Clinician-AI combination is best in diagnosing diabetic retinopathy

Google study finds that model assistance improved physicians’ diagnostic accuracy as well as their confidence in the diagnosis.


Assisted by a deep-learning algorithm, physicians were able to more accurately diagnose diabetic retinopathy—a potentially blinding eye disease—than either a clinician or algorithm alone.

That’s the finding of a new study from the Google AI research group, which will be published in the April edition of Ophthalmology, the journal of the American Academy of Ophthalmology.

In the study, 10 ophthalmologists—five general ophthalmologists, four retina specialists and one retina fellow—read images for diabetic retinopathy severity based on a severity scale in each of three conditions—unassisted, grades only and grades plus heatmap.
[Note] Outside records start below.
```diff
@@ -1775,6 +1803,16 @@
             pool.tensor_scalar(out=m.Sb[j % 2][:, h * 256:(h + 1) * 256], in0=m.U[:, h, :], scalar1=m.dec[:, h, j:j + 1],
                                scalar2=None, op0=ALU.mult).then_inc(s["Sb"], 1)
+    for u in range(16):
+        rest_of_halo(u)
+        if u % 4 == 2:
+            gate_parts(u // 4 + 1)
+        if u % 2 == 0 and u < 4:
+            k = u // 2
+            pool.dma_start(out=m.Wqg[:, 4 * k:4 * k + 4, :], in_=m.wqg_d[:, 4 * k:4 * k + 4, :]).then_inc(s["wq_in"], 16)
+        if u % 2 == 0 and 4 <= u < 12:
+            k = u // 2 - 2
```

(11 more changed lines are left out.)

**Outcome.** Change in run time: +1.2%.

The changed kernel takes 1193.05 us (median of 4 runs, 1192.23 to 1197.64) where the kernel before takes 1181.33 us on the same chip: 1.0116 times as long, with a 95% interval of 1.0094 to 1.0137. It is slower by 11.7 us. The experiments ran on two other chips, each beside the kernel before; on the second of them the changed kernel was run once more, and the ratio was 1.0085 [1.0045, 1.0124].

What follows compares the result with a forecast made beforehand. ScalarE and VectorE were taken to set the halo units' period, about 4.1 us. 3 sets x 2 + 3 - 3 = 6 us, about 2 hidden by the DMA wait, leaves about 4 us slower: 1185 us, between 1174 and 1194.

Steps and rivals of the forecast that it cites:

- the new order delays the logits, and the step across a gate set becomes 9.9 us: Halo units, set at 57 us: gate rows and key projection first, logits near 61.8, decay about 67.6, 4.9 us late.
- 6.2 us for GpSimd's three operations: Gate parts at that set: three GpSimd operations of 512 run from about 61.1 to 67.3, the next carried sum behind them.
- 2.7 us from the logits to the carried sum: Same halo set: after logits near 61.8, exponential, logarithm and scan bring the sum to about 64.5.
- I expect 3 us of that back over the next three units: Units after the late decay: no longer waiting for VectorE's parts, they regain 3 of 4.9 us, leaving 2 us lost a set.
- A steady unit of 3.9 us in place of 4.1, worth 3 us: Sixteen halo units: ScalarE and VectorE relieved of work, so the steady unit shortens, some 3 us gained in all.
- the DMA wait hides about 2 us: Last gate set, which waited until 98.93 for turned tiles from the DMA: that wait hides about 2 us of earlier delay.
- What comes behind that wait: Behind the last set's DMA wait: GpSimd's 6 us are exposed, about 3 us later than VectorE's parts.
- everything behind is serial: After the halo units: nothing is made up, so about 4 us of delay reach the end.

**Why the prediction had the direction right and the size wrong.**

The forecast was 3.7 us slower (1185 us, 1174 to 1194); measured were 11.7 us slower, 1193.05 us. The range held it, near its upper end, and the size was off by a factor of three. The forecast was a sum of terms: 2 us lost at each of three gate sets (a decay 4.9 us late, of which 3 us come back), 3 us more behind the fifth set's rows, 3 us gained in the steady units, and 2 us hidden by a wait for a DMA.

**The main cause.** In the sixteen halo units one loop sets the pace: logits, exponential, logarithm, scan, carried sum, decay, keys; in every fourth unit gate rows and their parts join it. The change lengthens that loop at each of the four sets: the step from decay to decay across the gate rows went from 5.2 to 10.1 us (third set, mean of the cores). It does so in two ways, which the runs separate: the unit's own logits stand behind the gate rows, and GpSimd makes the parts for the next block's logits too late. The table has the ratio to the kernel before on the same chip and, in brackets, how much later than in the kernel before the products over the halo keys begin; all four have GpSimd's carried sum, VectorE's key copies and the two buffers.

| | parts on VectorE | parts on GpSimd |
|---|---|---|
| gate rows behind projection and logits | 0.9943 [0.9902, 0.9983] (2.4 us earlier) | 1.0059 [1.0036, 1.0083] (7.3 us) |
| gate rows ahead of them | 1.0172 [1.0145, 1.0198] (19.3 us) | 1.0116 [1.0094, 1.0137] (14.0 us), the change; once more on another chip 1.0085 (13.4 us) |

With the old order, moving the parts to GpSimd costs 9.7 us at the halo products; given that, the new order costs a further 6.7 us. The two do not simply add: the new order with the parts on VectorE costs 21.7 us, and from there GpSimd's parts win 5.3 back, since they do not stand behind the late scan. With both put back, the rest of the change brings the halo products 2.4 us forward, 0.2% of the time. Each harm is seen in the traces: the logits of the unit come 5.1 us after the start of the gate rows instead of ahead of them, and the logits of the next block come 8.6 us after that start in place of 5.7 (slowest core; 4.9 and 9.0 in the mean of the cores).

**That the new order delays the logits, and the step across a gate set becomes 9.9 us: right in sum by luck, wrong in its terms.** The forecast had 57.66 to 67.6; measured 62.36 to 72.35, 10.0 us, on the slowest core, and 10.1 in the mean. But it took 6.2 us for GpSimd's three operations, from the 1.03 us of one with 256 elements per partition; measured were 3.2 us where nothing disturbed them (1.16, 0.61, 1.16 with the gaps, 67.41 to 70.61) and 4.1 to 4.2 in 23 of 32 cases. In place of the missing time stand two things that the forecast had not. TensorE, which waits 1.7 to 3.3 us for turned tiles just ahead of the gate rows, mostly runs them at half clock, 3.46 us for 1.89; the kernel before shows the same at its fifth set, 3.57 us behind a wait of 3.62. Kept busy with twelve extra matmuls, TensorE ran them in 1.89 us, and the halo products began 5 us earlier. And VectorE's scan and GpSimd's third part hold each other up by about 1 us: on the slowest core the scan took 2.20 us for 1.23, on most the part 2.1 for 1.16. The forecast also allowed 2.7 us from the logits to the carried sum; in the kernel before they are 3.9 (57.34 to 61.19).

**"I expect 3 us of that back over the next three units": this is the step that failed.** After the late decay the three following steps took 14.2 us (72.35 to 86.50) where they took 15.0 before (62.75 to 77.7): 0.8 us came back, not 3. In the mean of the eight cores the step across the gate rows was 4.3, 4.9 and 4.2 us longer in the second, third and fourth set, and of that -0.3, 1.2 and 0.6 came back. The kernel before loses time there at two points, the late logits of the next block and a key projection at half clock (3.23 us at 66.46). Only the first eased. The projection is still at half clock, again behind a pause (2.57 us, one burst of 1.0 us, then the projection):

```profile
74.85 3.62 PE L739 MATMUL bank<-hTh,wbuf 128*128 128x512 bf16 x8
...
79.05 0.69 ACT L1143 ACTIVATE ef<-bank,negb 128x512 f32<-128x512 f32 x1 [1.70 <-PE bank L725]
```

In total, the study’s participants utilized 1,796 retinal fundus images from 1,612 diabetic patients.

“We found a trend toward higher accuracy and confidence, but also higher grading times, with model assistance,” state the study’s authors. “We demonstrated that assistance can help even well-trained specialists, increasing sensitivity without decreasing specificity.”

Also See: FDA clears AI-based system to detect diabetic retinopathy

In fact, the study showed that general ophthalmologists who did not receive AI assistance were significantly less accurate than the algorithm, while retina specialists were not significantly more accurate than the algorithm. Further, with assistance, general ophthalmologists matched but do not exceed the accuracy of the model, while retina specialists started to exceed the model’s performance.

“What we found is that AI can do more than simply automate eye screening, it can assist physicians in more accurately diagnosing diabetic retinopathy,” says Rory Sayres, the study’s lead researcher and quantitative user experience researcher at Google. “AI and physicians working together can be more accurate than either alone.”

“There’s an analogy in driving,” adds Sayres. “There are self-driving vehicles, and there are tools to help drivers, like Android Auto. The first is automation, the second is augmentation. The findings of our study indicate that there may be space for augmentation in classifying medical images like retinal fundus images. When the combination of clinician and assistant outperforms either alone, this provides an argument for up-leveling clinicians with intelligent tools.”

While the study’s authors acknowledged that their results are preliminary, they contend that their research “has implications for how model assistance may impact the diagnosis of diabetic retinopathy and other eye conditions in clinical settings,” adding that “the use of an assisted tool such as this could increase the accuracy of the read at all levels of severity, including in treated populations.”

The study builds on previous work by Google AI on the development and validation of a deep learning algorithm for the detection of diabetic retinopathy in retinal fundus photographs, as well as a paper on improving their model by moving toward a more granular five-point grading scale (vs. the previous two-class system) and incorporating adjudication by a panel of retinal specialists.